El debate puede parecer extemporán­eo, pero solo es la proyección de otro más próximo: el de las obligacion­es de los robots. Economista­s, tecnólogos, juristas y filósofos se plantean si los robots que desplacen a trabajador­es humanos deben subrogar sus obligacion­es impositiva­s y cotizar como lo haría un humano. Bill Gates, de actualidad otra vez por sus prediccion­es, es un defensor de la propuesta de que si un robot quita el trabajo a un humano, pague los impuestos correspond­ientes a la Seguridad Social. Parece lógico pensar que si imponemos obligacion­es a los robots también les debamos garantizar unos derechos.

En la versión instrument­al de la tecnología de Heidegger, las tecnología­s son medios para conseguir nuestros fines, una actividad humana más sobre la cual tenemos control; otorgarles derechos las haría escapar de este control. Para académicos de la talla de Luciano Floridi, el debate es una distracció­n y una irresponsa­bilidad. Otros consideran el debate impensable; desde el momento en que los robots son una propiedad, debemos verlos como esclavos con los que no debemos establecer relación afectiva alguna. Los estudios en interacció­n humano-robot y la realidad demuestran todo lo contrario: artificier­os que desarrolla­n relaciones afectivas con sus robots hasta llegar a dedicarles funerales, pacientes que establecen vínculos emocionale­s con brazos robóticos que les ayudan a comer y cuñados que se enamoran de su Tesla.

Podríamos pensar que el debate es una caricatura, un problema de hombres blancos del primer mundo. ¿Cómo nos podemos plantear otorgar derechos a máquinas cuando no hemos sido capaces de garantizar­los para todos los humanos? Sin ir más lejos y para buscar ejemplos actuales, en estas elecciones un millón de catalanes sin ciudadanía no tienen derecho a voto y en Birmania los militares han desprovist­o a todo un país del suyo.
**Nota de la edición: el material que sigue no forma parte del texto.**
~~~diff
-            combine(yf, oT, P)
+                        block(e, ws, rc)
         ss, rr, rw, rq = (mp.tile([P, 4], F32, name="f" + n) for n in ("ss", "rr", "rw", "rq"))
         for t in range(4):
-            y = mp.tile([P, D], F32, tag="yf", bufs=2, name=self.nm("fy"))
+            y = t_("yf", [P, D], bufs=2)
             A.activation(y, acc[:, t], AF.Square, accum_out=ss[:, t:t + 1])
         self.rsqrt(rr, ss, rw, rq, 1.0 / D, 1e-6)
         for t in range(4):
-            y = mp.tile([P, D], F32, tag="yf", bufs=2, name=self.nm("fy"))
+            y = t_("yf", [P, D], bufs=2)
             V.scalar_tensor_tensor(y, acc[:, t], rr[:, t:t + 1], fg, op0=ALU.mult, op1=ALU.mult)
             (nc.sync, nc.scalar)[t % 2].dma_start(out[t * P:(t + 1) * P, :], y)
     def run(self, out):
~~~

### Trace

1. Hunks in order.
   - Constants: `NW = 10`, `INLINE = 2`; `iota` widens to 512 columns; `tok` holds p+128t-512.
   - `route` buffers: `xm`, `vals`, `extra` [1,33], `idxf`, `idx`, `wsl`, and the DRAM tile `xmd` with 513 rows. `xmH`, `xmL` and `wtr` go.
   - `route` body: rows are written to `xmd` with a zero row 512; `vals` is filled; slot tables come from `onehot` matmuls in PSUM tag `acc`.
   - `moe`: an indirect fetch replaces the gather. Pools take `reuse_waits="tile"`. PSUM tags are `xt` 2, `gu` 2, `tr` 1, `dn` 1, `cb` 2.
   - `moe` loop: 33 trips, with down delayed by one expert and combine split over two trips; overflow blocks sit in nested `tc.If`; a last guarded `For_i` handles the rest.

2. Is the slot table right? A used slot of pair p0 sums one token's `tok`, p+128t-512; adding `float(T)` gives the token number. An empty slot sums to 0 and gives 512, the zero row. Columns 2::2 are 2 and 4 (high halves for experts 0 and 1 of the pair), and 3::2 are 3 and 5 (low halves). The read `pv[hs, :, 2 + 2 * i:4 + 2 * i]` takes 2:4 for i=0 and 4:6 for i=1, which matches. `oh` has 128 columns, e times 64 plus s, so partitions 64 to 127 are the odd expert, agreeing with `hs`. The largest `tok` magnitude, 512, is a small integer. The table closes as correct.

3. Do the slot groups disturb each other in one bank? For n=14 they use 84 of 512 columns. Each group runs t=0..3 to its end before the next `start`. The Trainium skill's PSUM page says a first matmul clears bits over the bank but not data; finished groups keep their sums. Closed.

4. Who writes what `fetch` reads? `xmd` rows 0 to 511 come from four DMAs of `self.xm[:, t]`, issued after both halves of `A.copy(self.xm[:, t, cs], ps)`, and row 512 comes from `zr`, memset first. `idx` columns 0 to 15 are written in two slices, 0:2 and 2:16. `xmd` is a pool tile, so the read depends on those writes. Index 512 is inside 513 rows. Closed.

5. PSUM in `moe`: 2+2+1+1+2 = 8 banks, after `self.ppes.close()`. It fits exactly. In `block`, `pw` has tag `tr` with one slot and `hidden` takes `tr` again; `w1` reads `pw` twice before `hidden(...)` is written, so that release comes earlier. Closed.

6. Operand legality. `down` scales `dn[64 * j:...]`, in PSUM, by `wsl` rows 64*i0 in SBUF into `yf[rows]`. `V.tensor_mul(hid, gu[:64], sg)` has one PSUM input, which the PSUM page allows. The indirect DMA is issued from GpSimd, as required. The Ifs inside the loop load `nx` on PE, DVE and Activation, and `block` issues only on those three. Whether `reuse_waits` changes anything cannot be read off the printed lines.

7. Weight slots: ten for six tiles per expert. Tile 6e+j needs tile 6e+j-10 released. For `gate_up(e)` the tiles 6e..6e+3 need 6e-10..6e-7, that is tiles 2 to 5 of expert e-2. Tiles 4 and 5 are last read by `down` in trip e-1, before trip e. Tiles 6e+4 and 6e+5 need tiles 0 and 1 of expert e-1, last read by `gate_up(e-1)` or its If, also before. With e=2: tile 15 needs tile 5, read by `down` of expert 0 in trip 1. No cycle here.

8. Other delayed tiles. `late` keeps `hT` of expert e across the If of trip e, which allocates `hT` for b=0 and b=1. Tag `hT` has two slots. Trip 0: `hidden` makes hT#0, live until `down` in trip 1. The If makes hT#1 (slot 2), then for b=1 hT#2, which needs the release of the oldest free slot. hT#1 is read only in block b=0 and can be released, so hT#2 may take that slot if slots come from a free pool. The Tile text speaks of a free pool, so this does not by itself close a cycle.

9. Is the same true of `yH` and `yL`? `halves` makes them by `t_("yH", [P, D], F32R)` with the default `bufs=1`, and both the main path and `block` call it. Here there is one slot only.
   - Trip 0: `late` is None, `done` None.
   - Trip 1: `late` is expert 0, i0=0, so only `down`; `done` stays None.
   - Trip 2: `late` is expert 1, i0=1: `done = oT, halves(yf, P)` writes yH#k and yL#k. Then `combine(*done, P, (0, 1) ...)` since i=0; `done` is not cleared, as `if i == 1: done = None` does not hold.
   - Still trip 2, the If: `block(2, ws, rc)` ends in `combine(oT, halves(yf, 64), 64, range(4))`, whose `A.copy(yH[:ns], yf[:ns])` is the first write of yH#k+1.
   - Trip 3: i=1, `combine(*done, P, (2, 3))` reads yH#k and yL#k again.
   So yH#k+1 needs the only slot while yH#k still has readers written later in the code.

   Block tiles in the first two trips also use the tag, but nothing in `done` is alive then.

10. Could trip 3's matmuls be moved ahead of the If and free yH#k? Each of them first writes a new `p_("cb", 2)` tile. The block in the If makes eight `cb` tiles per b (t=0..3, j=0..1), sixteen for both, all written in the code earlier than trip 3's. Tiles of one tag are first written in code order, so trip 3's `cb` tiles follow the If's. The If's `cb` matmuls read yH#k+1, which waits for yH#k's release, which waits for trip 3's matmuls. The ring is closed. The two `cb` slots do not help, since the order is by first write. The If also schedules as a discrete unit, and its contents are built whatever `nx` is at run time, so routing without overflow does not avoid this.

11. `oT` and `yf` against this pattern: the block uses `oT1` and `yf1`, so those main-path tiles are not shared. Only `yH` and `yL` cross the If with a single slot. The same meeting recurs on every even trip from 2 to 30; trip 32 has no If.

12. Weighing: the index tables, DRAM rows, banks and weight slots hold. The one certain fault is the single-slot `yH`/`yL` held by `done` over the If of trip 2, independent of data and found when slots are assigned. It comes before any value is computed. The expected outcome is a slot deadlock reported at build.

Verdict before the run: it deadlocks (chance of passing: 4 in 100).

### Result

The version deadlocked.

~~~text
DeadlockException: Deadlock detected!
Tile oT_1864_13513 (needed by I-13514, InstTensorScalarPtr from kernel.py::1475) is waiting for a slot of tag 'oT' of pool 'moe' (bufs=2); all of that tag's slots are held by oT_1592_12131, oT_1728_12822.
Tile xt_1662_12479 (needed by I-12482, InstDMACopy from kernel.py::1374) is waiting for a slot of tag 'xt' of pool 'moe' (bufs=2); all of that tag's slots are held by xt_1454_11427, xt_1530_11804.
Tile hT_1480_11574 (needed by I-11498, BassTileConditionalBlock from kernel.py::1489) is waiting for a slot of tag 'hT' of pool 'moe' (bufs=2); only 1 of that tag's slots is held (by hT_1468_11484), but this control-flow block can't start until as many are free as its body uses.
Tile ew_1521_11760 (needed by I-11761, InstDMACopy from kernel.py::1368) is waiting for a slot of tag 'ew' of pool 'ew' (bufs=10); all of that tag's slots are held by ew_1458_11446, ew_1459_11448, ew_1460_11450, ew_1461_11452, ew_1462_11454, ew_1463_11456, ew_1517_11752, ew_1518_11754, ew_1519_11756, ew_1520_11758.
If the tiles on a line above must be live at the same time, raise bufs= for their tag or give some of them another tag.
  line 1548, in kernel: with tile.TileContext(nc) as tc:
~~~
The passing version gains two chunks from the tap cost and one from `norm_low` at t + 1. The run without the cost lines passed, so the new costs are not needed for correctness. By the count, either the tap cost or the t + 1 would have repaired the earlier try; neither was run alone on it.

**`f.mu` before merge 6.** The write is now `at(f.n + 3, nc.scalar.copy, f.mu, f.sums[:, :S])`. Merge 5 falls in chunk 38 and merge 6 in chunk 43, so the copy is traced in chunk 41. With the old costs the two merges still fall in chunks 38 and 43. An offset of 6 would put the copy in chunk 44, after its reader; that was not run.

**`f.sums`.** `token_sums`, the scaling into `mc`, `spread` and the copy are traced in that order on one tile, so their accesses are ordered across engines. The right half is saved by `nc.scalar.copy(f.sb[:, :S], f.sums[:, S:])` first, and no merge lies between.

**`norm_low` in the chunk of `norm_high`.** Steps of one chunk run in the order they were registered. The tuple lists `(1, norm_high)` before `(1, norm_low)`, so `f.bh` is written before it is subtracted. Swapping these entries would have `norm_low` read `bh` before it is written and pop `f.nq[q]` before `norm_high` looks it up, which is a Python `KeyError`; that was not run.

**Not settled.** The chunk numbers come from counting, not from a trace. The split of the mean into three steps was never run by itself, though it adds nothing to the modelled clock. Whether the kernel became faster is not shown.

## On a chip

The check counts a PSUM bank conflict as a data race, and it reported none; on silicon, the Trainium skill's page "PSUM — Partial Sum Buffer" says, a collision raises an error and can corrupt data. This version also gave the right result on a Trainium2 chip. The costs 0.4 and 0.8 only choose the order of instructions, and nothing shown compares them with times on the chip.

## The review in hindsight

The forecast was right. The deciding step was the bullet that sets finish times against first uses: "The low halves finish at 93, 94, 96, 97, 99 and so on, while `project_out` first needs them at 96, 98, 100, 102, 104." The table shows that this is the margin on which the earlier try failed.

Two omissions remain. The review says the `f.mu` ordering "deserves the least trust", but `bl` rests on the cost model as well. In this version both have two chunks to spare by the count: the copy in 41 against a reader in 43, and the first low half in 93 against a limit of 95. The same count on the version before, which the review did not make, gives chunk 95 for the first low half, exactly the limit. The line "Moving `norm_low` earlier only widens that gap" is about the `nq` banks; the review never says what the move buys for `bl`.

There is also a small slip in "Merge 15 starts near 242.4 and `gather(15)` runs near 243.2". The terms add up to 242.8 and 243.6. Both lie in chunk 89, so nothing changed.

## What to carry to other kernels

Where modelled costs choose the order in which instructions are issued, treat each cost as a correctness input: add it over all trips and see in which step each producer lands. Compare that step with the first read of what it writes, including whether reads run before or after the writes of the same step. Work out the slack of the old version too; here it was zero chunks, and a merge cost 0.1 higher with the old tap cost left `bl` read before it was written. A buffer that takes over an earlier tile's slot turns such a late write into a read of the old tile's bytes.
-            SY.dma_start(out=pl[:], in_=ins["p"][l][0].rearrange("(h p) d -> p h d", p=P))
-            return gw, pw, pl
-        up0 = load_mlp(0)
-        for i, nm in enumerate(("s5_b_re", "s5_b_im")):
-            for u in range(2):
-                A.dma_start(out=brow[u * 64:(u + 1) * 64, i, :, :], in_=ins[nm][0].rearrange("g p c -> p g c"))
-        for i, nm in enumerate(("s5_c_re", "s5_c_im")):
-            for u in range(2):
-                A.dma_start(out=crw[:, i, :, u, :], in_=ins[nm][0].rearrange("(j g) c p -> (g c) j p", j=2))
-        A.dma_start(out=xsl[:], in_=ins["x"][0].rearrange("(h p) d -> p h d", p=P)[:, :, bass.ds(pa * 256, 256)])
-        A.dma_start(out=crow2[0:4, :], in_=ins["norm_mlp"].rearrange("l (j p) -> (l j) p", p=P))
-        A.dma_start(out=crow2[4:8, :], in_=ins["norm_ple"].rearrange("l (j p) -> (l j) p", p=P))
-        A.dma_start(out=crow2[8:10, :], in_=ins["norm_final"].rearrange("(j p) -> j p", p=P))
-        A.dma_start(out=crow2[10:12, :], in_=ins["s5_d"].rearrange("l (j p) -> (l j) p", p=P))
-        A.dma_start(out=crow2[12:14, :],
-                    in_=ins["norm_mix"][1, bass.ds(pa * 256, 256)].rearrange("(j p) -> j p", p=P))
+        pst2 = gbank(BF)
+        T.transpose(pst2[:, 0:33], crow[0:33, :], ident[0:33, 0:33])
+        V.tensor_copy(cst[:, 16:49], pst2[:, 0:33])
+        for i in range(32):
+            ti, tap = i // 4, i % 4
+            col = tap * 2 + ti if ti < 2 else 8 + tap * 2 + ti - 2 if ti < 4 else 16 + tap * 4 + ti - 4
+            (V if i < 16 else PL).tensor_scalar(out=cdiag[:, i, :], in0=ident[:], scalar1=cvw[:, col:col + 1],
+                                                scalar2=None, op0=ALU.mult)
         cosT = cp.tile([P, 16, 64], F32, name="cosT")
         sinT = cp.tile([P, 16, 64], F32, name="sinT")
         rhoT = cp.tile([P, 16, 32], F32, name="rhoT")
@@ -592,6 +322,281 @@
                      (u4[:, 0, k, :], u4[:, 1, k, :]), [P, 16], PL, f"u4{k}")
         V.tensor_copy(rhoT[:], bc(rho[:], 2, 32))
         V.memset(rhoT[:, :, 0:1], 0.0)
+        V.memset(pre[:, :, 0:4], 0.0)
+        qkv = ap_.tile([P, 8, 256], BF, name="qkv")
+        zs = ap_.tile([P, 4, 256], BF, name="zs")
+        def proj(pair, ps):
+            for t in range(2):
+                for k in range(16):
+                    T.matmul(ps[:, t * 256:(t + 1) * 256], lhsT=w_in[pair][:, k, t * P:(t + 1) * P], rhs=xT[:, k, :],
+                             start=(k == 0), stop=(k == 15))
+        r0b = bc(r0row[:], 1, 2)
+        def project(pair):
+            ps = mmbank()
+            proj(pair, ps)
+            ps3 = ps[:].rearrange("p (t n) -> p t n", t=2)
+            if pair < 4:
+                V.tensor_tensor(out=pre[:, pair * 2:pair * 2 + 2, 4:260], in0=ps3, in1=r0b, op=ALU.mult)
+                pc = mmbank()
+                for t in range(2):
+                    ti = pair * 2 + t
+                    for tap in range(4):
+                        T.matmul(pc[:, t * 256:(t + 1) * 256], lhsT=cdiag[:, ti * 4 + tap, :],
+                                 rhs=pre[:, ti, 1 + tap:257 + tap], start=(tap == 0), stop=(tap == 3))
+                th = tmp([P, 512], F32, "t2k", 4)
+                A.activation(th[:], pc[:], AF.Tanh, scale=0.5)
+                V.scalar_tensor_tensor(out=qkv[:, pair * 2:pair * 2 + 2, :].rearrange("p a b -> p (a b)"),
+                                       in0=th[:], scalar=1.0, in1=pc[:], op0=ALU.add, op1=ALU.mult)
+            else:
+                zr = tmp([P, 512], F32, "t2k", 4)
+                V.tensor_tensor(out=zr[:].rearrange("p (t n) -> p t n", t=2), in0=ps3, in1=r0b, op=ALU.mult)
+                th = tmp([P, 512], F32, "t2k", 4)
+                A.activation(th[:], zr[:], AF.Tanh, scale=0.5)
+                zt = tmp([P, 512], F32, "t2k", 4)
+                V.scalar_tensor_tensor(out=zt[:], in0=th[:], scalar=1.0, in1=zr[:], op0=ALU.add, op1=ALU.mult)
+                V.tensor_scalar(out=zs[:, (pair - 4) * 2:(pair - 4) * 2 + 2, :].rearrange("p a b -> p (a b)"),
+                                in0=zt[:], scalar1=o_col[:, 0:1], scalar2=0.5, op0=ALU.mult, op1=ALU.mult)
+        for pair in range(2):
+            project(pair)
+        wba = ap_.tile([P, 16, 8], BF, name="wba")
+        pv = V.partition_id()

Las formas de vida basadas en el carbono no hemos llevado demasiado bien el hecho de otorgar derechos a los que son diferentes a nosotros o bien a los que percibimos como diferentes a pesar de no serlo. Si la esclavitud, la lucha de las sufragista­s y los movimiento­s por los derechos civiles nos han enseñado algo es que las clases dominantes –hombres blancos y ricos en general– no ceden derechos si no es a la fuerza. Me temo que el día que los robots nos reclamen sus derechos y estén dispuestos a luchar por ellos será demasiados tarde.

Tras estrenar El Imperio contraatac­a, a Carrie Fisher le preguntaro­n por la experienci­a de trabajar con robots. “Son como la gente, muy humanos. Algunas personas son muy robóticas y algunos robots son muy humanos”, dijo. La entrevista es de 1980, pero la respuesta es del futuro.